Capítulo 3 ¡No confías en mí!
Un día, cuando estaba a punto de salir de su habitación para asistir al encuentro habitual de cada mes, se encontró de frente con un hombre en su propio dormitorio, fue como si apareciera de repente de la nada. Un grito se escapó de sus labios por el susto. El intruso tapó su boca con presteza, para acallarla antes de que delatara su presencia.
—Soy yo, Oswald. No grites o me delatarás.
—¡¿Eres tú?!, ¿pero cómo? —no podía creerlo.
—No quiero que sigas escapando y dando explicaciones por siempre, tus nervios colapsarán si sigues así. Creo que es mejor que nos veamos aquí, en tu habitación.
¡De verdad él creía que vernos aquí sería mejor para mí estabilidad mental! Estaba a punto de enloquecer.
—Pero no es correcto —objetó aturdida.
—Lo sé y lo siento por eso, soy un cobarde que no puede dar la cara.
—¿Es por tu enfermedad? —insistió una vez más, a pesar de haber tenido tantos intentos infructuosos.
—Sí, en parte, pero es más complicado de lo que imaginas.
—¡Eres casado? —lo imaginó de pronto y se tensó.

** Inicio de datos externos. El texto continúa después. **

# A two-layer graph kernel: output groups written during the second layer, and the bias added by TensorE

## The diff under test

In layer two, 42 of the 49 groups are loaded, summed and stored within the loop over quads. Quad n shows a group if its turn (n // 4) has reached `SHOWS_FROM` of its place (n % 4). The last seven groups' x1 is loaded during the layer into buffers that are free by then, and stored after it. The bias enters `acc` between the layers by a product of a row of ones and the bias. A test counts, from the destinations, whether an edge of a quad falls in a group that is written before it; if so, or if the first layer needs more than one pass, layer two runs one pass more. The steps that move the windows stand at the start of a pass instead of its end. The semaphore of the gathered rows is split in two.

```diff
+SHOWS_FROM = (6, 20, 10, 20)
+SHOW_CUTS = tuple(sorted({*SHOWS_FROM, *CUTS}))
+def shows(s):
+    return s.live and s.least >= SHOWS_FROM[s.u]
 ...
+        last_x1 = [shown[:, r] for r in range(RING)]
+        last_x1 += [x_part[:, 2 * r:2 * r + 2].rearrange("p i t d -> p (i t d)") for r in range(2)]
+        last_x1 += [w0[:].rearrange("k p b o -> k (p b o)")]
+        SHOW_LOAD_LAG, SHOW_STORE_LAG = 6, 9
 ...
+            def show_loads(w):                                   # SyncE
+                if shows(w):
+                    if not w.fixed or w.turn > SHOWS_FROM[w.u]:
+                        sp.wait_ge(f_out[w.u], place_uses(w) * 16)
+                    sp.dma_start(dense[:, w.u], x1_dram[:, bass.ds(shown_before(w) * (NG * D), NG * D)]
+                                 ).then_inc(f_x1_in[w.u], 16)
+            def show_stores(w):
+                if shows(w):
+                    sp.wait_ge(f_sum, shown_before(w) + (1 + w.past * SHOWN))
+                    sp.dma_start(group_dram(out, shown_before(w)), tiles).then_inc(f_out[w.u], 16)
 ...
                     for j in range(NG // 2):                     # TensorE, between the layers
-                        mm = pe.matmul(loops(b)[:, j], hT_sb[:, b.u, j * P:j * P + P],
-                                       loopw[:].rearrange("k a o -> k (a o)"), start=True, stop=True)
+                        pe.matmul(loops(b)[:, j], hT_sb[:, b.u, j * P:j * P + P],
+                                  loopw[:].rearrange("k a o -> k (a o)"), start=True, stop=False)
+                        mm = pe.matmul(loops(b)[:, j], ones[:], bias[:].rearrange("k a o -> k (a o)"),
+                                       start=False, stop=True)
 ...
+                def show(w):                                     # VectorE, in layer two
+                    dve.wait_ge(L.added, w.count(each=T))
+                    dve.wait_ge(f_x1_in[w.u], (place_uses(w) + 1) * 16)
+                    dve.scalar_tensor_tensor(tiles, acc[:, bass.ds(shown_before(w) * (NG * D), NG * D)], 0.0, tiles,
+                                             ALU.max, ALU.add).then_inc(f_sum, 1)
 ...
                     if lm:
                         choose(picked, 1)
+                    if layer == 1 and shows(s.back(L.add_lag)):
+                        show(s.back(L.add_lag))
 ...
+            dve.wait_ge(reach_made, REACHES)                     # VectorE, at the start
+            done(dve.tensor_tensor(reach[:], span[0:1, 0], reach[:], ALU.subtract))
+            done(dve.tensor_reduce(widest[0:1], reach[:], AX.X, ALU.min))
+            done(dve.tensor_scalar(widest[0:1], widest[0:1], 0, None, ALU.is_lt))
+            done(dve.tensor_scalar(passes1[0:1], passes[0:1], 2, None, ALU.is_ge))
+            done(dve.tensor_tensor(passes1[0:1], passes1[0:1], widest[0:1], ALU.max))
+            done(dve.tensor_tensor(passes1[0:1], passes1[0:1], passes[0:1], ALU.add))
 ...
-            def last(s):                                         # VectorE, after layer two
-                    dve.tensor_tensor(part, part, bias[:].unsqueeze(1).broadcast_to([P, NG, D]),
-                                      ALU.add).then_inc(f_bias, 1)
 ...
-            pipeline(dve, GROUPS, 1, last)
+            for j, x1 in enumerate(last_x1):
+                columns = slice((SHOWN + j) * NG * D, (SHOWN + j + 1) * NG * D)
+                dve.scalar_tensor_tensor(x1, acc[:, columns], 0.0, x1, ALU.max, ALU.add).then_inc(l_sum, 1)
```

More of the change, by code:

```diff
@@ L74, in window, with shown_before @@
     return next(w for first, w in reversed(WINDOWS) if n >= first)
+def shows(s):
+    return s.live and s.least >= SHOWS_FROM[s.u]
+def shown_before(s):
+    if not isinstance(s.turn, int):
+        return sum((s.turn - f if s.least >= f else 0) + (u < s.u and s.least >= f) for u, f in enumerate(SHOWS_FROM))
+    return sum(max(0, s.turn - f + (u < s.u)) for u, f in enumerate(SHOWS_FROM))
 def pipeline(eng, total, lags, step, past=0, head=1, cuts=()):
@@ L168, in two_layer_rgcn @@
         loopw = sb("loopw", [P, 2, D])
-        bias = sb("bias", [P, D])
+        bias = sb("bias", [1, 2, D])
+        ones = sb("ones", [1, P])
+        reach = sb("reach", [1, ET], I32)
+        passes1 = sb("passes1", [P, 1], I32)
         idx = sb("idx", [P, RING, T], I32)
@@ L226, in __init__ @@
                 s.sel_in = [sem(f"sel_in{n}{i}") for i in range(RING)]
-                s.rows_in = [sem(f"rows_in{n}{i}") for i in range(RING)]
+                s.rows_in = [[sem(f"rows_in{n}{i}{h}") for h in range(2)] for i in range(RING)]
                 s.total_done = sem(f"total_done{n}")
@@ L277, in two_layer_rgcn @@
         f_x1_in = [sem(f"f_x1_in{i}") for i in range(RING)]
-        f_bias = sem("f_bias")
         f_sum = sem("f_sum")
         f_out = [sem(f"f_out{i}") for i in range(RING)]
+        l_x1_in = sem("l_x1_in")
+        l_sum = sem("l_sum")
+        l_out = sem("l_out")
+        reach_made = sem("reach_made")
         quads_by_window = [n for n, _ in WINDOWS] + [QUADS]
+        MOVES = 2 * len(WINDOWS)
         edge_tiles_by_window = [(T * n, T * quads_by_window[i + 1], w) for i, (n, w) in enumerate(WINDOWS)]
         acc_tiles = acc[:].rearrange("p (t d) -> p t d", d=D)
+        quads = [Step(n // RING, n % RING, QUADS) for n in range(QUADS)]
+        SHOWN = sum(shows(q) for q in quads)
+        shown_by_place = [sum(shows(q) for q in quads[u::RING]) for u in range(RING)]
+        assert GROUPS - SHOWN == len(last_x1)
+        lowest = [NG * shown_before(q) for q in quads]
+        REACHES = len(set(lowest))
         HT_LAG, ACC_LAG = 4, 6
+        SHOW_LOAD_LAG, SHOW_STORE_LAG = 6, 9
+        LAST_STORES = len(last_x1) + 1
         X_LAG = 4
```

—¡No, claro que no! —se apresuró a negar vehemente—. Cómo crees que estaría aquí contigo si tuviera una esposa, no soy tan despreciable. Jamás engañaría de ese modo infame a una jovencita tan inocente.
A veces sentía que él le hablaba como si fuera un señor muy mayor, cuando en realidad no podía ser mucho mayor que ella, 3 o 5 años más, como mucho, era la edad que podía tener por encima de la suya; analizó. No podía estar más equivocada, él ya existía mucho antes de ser creada la Tierra.
—¿Tú familia no me aceptaría?
—Mi padre jamás permitiría que tuviera una relación con una mortal.
—¡Mortal?, qué raro eres, ambos somos humanos, ¿es por cuestiones de religión o raza? —continuó indagando con creciente curiosidad.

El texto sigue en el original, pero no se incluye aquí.